» **Task details**
Of all the entries below, retype only the lines from the one with "A.activation(sqT[:], xcT_ps[:], ACT.Square)" through the one with "[D, 2], F32)", exactly as they appear.

» **Stored data**
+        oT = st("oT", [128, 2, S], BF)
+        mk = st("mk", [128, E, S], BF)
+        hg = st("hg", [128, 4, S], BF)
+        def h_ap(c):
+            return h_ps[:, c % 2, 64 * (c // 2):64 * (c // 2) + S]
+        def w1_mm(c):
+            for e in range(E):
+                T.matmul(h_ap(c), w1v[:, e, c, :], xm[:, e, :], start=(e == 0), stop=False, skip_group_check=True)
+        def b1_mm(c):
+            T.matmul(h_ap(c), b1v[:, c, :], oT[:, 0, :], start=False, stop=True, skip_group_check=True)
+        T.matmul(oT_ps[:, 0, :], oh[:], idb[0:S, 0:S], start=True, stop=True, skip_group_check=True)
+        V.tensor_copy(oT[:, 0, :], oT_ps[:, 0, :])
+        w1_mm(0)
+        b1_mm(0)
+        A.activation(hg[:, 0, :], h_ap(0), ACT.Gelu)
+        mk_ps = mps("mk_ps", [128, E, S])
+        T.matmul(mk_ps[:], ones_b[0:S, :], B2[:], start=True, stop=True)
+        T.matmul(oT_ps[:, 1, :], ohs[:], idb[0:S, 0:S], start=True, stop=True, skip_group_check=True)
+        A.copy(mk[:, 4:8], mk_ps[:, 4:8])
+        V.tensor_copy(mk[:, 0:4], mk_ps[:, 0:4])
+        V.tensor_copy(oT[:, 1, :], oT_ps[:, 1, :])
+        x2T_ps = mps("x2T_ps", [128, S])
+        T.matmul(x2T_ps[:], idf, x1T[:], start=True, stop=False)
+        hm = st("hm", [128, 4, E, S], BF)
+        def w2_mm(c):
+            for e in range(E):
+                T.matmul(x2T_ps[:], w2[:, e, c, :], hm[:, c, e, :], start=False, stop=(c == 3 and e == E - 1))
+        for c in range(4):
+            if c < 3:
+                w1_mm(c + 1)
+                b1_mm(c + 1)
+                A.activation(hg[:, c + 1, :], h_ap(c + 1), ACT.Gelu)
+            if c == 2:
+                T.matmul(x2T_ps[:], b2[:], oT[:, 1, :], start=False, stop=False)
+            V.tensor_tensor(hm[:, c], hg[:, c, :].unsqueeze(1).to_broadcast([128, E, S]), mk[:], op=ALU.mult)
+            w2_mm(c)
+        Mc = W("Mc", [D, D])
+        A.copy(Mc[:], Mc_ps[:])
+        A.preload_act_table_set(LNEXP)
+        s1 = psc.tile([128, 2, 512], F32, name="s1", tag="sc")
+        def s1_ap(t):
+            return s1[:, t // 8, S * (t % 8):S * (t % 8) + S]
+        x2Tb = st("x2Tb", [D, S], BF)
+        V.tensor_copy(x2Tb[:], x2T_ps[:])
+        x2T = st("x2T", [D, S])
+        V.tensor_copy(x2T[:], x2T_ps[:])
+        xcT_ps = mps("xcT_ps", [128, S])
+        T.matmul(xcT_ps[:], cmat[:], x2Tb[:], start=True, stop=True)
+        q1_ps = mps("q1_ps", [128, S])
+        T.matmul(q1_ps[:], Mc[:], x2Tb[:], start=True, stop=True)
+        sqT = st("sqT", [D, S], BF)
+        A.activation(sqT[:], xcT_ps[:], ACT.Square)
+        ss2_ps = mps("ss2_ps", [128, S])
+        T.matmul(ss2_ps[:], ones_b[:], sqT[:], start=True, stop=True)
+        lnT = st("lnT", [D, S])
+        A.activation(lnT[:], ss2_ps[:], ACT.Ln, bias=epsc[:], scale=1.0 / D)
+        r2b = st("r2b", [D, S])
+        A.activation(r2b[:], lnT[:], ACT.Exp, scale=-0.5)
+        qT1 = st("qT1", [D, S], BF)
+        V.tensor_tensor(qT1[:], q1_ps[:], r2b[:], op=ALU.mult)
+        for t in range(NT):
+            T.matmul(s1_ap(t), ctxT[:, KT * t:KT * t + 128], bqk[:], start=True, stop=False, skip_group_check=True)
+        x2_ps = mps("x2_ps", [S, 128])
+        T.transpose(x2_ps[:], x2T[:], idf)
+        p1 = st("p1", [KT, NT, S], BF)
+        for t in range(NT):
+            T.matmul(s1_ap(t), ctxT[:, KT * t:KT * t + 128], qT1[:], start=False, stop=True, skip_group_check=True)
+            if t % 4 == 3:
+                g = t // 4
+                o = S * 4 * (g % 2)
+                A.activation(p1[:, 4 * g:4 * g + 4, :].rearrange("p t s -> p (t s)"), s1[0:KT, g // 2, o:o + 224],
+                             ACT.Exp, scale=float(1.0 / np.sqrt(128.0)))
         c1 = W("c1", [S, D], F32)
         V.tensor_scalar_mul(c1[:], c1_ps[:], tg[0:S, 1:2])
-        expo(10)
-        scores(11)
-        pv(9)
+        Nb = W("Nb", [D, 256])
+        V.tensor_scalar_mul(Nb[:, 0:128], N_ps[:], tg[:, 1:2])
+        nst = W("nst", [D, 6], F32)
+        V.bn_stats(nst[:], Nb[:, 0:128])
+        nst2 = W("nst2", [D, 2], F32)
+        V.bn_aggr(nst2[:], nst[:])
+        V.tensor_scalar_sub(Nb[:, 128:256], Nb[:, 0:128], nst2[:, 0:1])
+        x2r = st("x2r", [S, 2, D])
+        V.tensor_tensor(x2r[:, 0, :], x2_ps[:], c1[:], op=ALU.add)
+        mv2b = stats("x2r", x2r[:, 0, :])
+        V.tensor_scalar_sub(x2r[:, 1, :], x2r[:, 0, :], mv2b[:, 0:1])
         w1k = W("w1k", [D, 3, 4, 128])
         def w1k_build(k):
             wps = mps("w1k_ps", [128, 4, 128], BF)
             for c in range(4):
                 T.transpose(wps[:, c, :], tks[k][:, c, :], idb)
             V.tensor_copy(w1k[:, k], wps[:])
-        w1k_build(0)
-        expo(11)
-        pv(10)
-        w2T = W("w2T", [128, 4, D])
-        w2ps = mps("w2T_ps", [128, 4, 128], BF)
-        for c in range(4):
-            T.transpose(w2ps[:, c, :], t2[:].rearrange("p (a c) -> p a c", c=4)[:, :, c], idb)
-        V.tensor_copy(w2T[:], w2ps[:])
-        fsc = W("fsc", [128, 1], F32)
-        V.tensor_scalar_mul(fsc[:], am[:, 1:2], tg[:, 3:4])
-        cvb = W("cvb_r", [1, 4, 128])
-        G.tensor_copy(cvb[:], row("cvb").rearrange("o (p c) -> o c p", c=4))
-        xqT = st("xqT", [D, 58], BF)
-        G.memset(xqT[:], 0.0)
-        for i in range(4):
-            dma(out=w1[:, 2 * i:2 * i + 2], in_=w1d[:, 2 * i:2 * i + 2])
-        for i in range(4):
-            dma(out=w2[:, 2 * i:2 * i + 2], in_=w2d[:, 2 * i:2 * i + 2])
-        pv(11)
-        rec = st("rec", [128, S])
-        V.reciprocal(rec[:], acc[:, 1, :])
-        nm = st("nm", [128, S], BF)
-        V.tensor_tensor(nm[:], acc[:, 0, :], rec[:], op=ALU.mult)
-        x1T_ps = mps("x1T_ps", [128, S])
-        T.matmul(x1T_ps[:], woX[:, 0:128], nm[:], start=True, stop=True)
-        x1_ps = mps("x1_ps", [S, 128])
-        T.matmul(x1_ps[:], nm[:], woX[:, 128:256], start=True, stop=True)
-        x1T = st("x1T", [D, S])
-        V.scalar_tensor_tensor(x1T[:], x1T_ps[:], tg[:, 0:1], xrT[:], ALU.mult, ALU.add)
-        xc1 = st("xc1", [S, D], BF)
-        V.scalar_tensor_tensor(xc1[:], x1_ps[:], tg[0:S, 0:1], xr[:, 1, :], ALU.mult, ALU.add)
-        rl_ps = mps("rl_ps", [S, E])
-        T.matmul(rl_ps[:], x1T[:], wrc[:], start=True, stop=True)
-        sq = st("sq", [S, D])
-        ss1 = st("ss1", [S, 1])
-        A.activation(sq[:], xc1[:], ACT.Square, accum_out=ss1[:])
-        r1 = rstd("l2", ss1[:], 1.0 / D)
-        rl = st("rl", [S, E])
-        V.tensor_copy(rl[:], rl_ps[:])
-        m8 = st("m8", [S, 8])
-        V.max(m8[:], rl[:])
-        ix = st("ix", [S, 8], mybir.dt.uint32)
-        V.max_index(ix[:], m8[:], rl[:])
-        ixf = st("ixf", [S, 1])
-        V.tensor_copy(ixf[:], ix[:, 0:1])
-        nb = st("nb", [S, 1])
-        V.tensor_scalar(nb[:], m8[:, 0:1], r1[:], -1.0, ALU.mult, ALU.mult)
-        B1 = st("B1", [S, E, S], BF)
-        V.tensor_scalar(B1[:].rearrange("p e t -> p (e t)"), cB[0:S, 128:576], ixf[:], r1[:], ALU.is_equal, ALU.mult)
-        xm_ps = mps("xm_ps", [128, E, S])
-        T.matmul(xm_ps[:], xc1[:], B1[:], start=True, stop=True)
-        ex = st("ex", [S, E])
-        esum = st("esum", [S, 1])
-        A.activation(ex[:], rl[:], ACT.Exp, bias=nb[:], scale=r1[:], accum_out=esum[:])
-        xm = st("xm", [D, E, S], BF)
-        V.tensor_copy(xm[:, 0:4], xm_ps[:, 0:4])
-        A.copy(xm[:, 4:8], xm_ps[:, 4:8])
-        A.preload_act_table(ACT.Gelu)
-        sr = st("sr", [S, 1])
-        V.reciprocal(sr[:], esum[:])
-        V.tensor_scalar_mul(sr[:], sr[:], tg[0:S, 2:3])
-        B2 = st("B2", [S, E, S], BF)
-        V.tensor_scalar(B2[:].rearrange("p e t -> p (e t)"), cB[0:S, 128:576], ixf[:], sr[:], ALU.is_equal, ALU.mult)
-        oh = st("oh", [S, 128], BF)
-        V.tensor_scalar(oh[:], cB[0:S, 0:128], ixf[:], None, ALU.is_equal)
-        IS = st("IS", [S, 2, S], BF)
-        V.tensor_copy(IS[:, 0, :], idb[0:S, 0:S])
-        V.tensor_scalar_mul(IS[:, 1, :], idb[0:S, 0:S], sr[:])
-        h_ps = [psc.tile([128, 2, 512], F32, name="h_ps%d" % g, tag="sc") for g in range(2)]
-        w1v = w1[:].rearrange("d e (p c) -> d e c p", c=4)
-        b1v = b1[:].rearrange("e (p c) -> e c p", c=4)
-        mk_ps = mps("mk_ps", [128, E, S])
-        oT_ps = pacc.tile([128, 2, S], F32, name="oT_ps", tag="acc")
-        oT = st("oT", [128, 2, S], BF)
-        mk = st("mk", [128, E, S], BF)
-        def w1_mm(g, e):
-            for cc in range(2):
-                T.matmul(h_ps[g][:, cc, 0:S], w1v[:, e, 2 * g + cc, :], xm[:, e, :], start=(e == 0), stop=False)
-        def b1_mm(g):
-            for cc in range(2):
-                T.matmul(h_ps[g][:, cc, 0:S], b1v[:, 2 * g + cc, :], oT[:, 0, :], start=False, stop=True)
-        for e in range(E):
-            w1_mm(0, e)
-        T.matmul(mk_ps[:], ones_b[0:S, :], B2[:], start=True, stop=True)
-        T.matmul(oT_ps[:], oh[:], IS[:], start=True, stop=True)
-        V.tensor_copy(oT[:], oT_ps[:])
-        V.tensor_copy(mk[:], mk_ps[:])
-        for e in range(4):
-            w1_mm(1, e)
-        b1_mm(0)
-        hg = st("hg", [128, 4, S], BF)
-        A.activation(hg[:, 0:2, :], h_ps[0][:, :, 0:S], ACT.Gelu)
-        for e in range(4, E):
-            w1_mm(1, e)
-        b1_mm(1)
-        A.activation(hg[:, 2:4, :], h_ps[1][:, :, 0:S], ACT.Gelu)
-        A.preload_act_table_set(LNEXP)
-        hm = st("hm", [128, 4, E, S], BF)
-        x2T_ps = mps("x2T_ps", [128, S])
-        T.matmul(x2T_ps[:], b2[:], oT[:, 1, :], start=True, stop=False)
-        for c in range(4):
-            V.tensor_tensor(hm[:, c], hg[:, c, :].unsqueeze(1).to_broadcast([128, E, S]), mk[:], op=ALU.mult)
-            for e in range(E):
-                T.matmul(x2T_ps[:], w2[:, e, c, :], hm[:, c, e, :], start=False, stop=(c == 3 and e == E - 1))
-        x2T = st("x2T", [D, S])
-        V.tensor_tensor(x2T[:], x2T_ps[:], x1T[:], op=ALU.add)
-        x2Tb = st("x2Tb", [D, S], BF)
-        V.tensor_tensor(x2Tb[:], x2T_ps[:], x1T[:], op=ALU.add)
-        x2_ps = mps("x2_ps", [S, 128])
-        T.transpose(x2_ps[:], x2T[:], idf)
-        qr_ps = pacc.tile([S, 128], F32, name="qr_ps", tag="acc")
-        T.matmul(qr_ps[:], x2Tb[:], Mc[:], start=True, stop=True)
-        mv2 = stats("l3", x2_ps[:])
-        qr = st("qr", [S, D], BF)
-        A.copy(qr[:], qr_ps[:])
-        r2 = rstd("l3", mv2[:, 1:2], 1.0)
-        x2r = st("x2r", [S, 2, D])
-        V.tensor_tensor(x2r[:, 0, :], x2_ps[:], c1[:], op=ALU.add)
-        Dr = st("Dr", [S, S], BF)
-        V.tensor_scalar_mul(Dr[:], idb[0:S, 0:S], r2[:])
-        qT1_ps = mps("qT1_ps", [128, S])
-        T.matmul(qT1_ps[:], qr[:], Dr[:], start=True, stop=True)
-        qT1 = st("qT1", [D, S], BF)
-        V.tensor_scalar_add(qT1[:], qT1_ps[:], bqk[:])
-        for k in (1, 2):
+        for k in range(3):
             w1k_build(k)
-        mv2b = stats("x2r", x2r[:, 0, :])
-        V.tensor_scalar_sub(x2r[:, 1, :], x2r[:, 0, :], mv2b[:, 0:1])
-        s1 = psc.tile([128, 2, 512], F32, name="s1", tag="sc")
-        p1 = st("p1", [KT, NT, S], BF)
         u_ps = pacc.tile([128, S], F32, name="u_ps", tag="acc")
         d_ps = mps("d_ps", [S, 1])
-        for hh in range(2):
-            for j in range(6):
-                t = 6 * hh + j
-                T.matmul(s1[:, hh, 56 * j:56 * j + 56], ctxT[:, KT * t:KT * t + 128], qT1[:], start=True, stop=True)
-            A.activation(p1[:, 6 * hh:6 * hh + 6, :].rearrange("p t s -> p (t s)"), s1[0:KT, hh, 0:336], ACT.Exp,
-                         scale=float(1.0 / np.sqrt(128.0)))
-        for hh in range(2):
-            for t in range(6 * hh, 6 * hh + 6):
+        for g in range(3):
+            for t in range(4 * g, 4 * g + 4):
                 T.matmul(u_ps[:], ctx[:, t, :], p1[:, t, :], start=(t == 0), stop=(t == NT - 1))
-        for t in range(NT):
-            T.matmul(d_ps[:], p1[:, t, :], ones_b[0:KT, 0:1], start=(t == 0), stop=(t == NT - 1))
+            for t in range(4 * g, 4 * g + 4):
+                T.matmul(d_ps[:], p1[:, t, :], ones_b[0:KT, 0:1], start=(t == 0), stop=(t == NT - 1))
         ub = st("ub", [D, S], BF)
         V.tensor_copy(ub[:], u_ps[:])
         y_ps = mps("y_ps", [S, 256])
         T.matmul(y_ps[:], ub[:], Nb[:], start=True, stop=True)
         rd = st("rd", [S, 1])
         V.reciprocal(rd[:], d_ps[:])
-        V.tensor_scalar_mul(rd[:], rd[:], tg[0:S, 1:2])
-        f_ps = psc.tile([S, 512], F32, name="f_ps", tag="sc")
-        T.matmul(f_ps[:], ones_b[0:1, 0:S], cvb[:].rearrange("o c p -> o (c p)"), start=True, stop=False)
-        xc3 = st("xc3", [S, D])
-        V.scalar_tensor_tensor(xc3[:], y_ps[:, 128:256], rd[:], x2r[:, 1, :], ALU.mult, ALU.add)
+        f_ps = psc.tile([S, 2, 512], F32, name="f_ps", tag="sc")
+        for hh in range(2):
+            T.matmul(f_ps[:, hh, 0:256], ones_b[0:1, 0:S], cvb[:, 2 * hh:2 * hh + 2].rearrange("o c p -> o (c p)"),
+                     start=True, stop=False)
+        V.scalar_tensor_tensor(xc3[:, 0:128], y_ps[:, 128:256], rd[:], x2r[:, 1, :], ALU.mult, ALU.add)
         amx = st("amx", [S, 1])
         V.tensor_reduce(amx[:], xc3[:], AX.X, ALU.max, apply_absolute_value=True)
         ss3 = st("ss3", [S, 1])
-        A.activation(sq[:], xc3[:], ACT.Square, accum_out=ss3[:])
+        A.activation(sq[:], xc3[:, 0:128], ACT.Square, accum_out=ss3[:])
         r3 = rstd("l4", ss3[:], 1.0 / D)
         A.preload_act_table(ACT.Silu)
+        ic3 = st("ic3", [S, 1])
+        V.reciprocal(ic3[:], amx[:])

» **Result**
+        A.activation(sqT[:], xcT_ps[:], ACT.Square)
+        ss2_ps = mps("ss2_ps", [128, S])
+        T.matmul(ss2_ps[:], ones_b[:], sqT[:], start=True, stop=True)
+        lnT = st("lnT", [D, S])
+        A.activation(lnT[:], ss2_ps[:], ACT.Ln, bias=epsc[:], scale=1.0 / D)
+        r2b = st("r2b", [D, S])
+        A.activation(r2b[:], lnT[:], ACT.Exp, scale=-0.5)
+        qT1 = st("qT1", [D, S], BF)
+        V.tensor_tensor(qT1[:], q1_ps[:], r2b[:], op=ALU.mult)
+        for t in range(NT):
+            T.matmul(s1_ap(t), ctxT[:, KT * t:KT * t + 128], bqk[:], start=True, stop=False, skip_group_check=True)
+        x2_ps = mps("x2_ps", [S, 128])
+        T.transpose(x2_ps[:], x2T[:], idf)
+        p1 = st("p1", [KT, NT, S], BF)
+        for t in range(NT):
+            T.matmul(s1_ap(t), ctxT[:, KT * t:KT * t + 128], qT1[:], start=False, stop=True, skip_group_check=True)
+            if t % 4 == 3:
+                g = t // 4
+                o = S * 4 * (g % 2)
+                A.activation(p1[:, 4 * g:4 * g + 4, :].rearrange("p t s -> p (t s)"), s1[0:KT, g // 2, o:o + 224],
+                             ACT.Exp, scale=float(1.0 / np.sqrt(128.0)))
         c1 = W("c1", [S, D], F32)
         V.tensor_scalar_mul(c1[:], c1_ps[:], tg[0:S, 1:2])
-        expo(10)
-        scores(11)
-        pv(9)
+        Nb = W("Nb", [D, 256])
+        V.tensor_scalar_mul(Nb[:, 0:128], N_ps[:], tg[:, 1:2])
+        nst = W("nst", [D, 6], F32)
+        V.bn_stats(nst[:], Nb[:, 0:128])
+        nst2 = W("nst2", [D, 2], F32)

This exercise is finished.